Lieu has been a consistent advocate for the lesbian, gay, bisexual and transgender community. “I’ve been very passionate about civil rights whether based on sexual orientation, gender or race,” he said. “I believe discrimination in any form is wrong and we need to do what we can to stop that.”

Lieu cites Al Gore’s 2006 documentary “An Inconvenient Truth” as a major factor in inspiring him to work on solutions to global warming. Though he knew about the problem before and even worked on promoting green buildings in Torrance, he said the film spurred him to take more action.

Lieu has continued his work on climate change since being elected to Congress in 2014. His first piece of legislation was the Climate Solutions Act of 2015 to take what California is doing with Assembly Bill 32 and make it national.

But, he says,  the thing that keeps him up at night is North Korea.

He serves on the house foreign affairs committee and he knows from his days stationed at Guam in the Air Force that the U.S. has no good military options to overturn the current regime. The Pentagon says it would take a bloody ground war to go in and there would be a risk of a nuclear attack in response.
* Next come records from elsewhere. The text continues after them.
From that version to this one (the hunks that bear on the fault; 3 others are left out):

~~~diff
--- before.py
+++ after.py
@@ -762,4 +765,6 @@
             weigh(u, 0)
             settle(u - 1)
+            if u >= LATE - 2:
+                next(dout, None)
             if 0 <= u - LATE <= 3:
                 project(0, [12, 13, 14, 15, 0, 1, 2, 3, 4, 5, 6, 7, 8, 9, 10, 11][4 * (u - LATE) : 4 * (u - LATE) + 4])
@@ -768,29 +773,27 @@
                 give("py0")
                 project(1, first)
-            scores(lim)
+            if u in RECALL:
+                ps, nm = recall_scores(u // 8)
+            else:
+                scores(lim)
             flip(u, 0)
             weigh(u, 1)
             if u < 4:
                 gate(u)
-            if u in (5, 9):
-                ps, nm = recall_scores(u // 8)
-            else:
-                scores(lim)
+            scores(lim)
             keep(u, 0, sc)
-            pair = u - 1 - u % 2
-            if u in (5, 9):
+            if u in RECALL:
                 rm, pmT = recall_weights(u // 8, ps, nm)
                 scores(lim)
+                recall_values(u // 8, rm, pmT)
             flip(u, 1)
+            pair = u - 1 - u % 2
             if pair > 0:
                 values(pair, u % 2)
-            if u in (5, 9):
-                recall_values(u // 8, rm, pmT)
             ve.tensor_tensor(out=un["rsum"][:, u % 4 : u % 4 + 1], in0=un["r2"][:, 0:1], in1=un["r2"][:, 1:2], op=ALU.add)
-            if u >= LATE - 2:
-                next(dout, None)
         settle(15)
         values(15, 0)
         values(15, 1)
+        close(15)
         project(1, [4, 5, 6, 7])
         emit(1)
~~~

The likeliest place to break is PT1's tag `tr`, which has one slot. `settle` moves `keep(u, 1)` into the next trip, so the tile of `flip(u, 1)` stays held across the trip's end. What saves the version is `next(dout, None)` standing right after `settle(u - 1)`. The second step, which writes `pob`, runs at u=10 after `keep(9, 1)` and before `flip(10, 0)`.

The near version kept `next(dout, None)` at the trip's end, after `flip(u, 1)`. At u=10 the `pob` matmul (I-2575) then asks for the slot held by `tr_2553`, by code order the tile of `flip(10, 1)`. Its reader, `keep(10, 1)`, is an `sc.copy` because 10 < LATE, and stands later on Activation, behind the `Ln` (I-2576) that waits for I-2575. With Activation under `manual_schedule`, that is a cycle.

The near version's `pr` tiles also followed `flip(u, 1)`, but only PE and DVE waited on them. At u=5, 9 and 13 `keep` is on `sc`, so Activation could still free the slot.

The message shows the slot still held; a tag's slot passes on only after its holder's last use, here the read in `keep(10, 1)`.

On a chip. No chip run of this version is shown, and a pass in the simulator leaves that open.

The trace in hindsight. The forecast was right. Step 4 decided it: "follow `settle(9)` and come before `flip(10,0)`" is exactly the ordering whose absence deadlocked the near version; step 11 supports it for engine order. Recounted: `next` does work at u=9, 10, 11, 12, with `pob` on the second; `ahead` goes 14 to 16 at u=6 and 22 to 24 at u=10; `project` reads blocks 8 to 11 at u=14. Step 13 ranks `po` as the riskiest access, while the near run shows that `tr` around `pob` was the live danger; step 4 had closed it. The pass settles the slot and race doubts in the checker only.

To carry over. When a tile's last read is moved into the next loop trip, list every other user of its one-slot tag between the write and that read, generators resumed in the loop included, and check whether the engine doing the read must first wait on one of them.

He’s concerned about the appointment of John Bolton as national security adviser, who he believes doesn’t adequately understand the situation.

Lieu said he has no plans to stop speaking out – and tweeting – against Trump. “I decided that when he lies or does stupid things, I’ll put that out.”

He continues to wait for Republicans to join him.

“It’s disappointing that more Republicans don’t stand up to inappropriate and bizarre behavior by the president of the United States.”